─── Input records
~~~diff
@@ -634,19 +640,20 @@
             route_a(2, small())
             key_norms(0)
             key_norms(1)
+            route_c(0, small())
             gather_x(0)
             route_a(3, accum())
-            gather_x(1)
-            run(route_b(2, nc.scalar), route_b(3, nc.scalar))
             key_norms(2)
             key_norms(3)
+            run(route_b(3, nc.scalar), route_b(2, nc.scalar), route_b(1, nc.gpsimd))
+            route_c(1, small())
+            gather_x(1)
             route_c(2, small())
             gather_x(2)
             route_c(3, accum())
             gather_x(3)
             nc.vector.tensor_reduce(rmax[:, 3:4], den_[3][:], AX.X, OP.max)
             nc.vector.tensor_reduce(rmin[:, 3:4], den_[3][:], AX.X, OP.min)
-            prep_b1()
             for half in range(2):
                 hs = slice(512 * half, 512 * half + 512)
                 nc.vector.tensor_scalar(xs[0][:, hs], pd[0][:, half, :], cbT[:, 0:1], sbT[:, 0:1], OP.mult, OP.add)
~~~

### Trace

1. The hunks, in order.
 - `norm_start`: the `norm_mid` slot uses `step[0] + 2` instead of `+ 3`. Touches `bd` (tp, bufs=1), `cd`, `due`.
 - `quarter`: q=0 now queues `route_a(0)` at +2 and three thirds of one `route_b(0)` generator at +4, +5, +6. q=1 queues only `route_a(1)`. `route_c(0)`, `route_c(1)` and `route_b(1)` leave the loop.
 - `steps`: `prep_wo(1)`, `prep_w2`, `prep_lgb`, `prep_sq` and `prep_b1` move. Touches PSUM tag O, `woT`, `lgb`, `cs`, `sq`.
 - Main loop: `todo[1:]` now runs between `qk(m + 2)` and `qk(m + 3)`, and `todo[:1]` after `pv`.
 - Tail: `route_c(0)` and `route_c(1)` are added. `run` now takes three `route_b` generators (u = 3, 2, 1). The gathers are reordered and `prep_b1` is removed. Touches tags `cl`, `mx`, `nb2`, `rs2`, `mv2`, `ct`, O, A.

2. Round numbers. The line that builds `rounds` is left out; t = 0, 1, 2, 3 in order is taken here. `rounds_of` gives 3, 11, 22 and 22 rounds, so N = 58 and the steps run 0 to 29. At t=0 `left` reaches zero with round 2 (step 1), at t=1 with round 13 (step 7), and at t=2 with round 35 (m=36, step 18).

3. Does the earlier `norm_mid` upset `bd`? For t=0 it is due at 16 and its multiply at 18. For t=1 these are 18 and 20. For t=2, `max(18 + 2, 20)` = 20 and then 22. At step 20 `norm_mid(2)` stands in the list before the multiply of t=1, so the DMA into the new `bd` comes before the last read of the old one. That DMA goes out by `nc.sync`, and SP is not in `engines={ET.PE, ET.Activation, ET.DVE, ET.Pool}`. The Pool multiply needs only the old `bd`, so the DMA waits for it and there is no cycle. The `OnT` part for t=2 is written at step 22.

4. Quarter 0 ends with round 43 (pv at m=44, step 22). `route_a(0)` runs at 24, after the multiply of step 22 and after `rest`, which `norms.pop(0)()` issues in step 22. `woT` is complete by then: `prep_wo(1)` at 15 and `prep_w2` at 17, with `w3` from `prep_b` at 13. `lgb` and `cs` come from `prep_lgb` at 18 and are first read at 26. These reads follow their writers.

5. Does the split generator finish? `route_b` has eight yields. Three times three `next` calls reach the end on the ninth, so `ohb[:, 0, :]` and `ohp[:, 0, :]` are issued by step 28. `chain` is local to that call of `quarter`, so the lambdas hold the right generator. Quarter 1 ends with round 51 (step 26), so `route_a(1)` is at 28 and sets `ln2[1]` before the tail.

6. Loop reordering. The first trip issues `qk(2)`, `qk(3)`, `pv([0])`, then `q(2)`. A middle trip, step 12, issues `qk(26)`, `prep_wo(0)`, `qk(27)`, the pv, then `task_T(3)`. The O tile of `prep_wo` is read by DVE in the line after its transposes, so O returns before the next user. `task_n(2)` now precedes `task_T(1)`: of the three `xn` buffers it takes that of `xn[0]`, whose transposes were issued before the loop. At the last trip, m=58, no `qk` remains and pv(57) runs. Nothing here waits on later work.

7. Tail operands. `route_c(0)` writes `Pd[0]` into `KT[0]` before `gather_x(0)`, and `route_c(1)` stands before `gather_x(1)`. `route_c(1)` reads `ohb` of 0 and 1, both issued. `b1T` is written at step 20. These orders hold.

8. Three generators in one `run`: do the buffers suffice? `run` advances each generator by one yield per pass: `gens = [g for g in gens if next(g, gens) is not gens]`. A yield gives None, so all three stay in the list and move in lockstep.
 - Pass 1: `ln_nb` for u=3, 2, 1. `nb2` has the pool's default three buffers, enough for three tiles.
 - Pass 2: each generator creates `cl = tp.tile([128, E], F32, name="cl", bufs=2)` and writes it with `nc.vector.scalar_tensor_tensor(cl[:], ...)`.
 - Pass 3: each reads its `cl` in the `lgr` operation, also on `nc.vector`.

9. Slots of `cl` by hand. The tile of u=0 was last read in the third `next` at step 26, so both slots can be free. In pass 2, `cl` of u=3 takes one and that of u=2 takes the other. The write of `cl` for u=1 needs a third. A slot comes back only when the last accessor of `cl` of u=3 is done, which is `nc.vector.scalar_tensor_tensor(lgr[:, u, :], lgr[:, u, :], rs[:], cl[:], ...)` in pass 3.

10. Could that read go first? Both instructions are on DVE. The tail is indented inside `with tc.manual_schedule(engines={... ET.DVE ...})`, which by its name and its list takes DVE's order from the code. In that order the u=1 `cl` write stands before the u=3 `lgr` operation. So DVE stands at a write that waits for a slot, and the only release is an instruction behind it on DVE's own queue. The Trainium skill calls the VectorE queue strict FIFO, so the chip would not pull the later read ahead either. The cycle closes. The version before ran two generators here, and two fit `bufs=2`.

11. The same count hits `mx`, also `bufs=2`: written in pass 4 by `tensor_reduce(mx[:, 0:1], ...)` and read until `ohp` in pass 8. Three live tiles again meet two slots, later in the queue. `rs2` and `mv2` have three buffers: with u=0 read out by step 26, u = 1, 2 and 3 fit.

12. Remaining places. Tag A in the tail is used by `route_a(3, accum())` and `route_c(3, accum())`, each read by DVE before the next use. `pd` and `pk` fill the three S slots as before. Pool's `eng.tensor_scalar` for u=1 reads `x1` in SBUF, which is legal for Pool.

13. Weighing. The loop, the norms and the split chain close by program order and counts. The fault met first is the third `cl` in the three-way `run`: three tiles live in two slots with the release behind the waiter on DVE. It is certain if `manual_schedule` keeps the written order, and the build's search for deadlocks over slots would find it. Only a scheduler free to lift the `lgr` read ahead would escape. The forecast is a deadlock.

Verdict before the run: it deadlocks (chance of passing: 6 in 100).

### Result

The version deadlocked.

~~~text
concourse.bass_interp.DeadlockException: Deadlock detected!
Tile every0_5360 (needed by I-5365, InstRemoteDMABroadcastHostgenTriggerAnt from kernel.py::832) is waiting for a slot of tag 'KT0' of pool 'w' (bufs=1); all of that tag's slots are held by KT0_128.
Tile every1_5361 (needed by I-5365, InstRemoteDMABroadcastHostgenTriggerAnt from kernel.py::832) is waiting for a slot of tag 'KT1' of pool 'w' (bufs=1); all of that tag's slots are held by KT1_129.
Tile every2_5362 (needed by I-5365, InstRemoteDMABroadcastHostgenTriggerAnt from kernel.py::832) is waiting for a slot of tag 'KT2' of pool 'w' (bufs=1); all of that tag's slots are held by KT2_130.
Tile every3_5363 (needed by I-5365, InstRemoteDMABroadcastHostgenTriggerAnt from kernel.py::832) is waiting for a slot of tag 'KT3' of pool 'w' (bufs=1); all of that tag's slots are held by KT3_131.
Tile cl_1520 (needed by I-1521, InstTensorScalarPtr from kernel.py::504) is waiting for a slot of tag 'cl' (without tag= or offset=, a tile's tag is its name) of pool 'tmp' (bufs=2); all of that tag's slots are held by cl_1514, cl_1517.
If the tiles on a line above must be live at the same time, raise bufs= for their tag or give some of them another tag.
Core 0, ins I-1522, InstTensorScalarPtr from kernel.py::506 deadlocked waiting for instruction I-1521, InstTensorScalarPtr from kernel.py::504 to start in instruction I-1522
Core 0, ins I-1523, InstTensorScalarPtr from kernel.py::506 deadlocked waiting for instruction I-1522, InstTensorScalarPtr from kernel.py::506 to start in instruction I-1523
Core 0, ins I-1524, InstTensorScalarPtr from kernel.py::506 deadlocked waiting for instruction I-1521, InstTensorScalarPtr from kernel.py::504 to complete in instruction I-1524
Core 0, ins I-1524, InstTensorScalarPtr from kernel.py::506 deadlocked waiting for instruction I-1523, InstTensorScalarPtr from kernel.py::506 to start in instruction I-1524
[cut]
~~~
──────
Assignment: Would you retype exactly the lines above, from the line with "Core 0, ins I-1522, InstTensorScalarPtr" to the line with "Core 0, ins I-1523, InstTensorScalarPtr", with both end lines kept and nothing more?

Answer to the problem:
Core 0, ins I-1522, InstTensorScalarPtr from kernel.py::506 deadlocked waiting for instruction I-1521, InstTensorScalarPtr from kernel.py::504 to start in instruction I-1522
Core 0, ins I-1523, InstTensorScalarPtr from kernel.py::506 deadlocked waiting for instruction I-1522, InstTensorScalarPtr from kernel.py::506 to start in instruction I-1523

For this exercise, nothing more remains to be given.